### Work instruction
Your answer must be every line of the data that holds the string "mean".
(Extracted records)
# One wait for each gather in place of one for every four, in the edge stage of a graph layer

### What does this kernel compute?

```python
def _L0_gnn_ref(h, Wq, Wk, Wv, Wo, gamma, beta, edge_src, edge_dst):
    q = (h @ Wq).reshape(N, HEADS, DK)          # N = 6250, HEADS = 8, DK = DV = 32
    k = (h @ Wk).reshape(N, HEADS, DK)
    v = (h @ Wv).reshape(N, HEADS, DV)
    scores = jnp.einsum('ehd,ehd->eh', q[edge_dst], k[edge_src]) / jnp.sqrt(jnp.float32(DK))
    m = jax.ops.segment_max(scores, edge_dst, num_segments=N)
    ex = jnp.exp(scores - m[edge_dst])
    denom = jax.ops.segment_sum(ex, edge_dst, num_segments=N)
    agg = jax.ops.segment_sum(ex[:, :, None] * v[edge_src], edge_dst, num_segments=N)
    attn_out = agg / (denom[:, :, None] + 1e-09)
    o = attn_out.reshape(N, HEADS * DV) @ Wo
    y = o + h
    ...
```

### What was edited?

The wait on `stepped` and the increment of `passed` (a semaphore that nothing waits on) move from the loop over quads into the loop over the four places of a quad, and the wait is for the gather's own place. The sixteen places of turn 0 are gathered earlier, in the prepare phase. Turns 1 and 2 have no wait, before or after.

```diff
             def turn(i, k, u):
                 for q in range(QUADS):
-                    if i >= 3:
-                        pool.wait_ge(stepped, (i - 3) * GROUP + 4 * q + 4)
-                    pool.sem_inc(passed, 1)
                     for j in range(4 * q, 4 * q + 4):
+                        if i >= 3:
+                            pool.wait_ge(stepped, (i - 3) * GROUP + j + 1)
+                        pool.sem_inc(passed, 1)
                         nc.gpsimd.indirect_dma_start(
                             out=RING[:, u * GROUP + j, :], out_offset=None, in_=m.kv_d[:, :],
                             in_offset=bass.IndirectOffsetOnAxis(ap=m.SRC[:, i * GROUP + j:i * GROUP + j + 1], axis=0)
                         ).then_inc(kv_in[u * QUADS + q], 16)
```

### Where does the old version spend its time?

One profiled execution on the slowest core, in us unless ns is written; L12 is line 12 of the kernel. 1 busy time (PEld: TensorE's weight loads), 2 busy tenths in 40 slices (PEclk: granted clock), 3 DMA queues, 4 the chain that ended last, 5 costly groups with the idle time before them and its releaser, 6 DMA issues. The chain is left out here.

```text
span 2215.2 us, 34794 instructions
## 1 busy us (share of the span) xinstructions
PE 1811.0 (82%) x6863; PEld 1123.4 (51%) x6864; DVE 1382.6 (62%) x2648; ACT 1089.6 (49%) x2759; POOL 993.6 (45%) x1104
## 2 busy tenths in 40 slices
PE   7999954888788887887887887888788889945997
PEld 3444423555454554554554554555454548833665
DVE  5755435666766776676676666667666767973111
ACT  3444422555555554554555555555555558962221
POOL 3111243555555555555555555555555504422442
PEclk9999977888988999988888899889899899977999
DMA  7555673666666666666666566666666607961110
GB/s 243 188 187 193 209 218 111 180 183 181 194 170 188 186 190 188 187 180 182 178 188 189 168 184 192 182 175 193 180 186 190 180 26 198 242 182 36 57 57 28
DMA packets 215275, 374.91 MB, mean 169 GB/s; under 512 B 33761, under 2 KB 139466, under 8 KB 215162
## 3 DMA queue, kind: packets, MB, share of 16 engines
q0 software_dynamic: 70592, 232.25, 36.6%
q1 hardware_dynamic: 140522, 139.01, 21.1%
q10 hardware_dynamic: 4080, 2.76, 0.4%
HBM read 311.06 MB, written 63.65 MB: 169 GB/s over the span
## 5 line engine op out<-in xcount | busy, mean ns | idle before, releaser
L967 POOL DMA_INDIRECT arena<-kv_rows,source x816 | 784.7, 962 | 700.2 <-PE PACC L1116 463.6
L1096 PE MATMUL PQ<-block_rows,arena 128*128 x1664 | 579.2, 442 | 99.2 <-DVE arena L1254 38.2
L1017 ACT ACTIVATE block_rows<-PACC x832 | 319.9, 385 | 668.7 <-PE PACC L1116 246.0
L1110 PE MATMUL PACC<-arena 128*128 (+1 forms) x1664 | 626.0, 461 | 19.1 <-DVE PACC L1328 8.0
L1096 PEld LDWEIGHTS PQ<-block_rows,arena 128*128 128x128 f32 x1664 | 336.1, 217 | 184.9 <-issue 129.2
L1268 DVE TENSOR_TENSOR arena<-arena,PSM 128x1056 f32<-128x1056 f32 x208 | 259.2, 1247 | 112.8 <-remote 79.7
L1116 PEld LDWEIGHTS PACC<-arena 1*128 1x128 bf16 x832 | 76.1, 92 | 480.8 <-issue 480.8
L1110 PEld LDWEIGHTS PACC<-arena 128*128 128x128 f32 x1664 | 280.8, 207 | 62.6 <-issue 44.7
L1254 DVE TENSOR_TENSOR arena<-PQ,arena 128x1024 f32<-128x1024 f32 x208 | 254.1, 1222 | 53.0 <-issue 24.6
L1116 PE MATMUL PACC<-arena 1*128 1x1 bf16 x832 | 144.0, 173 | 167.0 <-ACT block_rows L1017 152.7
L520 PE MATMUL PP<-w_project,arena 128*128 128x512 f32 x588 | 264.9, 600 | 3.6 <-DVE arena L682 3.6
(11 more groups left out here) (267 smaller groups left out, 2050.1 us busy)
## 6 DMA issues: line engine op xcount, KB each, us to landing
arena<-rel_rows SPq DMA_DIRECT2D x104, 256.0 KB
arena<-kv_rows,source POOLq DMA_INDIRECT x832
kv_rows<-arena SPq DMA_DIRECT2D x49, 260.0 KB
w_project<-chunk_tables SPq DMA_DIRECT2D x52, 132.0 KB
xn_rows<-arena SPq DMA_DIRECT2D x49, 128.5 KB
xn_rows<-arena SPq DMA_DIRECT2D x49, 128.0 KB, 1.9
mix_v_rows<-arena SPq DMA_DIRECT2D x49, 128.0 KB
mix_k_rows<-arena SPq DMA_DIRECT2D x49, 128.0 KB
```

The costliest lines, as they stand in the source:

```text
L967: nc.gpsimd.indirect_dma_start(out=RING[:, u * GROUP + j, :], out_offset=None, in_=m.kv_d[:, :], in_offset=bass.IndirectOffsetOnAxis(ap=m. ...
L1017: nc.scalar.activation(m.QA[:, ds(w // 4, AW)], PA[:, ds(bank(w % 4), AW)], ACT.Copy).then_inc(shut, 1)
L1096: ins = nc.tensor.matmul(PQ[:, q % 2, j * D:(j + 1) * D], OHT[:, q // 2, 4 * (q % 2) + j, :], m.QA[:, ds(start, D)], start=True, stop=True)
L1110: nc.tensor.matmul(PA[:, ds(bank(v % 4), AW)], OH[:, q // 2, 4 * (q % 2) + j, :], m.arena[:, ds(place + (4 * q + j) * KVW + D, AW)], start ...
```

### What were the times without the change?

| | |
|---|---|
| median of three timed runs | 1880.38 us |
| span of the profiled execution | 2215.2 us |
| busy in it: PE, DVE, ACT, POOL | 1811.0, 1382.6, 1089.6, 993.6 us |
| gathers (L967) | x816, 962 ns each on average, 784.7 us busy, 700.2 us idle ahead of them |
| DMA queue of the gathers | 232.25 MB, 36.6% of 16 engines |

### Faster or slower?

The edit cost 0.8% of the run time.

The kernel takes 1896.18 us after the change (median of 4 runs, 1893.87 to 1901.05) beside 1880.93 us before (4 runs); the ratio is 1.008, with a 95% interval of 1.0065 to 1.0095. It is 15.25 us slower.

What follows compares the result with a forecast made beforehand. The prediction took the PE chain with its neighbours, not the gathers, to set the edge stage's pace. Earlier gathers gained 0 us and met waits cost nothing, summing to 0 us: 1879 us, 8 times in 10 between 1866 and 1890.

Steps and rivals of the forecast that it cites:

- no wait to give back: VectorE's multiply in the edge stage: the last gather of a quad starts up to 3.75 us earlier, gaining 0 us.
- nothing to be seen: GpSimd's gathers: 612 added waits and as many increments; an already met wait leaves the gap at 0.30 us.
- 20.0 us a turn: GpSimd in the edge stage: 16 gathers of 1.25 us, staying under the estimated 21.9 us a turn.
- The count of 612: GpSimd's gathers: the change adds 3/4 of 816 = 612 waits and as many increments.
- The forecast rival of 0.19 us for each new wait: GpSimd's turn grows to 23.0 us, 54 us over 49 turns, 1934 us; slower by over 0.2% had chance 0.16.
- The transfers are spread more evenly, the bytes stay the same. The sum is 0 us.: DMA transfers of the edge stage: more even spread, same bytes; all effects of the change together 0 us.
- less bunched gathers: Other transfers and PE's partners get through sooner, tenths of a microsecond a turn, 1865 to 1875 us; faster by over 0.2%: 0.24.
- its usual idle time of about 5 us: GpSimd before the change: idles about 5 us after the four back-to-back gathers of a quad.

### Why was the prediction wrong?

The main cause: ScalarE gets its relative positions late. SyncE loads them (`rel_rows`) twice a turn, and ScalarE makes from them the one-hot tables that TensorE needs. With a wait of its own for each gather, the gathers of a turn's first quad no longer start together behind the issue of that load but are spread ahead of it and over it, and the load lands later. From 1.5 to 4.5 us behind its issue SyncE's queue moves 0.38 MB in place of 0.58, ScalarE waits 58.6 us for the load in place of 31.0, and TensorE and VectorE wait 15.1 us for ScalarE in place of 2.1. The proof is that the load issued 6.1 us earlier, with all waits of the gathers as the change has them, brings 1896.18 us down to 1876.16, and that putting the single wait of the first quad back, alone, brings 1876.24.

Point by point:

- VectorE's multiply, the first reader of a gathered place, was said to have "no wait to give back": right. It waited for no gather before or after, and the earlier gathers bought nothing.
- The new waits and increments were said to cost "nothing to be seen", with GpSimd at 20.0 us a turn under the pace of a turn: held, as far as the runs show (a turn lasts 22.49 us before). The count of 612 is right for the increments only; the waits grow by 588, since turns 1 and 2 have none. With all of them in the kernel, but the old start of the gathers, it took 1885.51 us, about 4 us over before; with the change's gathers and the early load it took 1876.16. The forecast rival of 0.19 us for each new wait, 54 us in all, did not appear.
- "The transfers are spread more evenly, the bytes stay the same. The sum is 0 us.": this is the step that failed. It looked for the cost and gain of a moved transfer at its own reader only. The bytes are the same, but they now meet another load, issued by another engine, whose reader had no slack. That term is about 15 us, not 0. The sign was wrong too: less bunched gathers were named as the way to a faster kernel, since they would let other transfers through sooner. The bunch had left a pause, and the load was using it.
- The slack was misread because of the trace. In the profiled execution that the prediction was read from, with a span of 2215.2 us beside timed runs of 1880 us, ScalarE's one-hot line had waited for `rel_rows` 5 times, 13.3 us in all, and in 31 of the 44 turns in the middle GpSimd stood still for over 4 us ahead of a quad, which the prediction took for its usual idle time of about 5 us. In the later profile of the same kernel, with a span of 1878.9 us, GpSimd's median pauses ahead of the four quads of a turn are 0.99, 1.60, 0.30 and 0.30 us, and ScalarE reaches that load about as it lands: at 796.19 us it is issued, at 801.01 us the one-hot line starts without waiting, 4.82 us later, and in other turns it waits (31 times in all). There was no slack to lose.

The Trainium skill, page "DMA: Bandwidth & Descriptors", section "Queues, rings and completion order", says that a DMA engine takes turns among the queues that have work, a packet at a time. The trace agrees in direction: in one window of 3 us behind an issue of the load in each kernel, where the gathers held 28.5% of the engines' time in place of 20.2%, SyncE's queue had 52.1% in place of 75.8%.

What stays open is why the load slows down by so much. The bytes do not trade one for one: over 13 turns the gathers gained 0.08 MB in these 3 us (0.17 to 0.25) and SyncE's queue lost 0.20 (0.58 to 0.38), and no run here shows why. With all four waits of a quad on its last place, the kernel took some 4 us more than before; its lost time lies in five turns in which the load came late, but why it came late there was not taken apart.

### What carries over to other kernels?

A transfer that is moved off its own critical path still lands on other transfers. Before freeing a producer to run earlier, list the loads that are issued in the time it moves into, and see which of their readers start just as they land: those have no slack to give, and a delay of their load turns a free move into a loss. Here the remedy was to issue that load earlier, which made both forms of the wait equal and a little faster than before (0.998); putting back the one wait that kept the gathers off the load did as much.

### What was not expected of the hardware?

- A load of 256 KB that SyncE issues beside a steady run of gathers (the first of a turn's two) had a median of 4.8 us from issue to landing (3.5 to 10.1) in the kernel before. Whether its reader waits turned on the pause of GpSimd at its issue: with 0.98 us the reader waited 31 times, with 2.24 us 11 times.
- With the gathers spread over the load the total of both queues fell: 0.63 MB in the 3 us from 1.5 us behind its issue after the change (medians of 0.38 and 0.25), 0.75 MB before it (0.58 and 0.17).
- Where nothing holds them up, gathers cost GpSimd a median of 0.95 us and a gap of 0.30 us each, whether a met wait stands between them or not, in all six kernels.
(End Extracted records)
### Response box
DMA packets 215275, 374.91 MB, mean 169 GB/s; under 512 B 33761, under 2 KB 139466, under 8 KB 215162
## 5 line engine op out<-in xcount | busy, mean ns | idle before, releaser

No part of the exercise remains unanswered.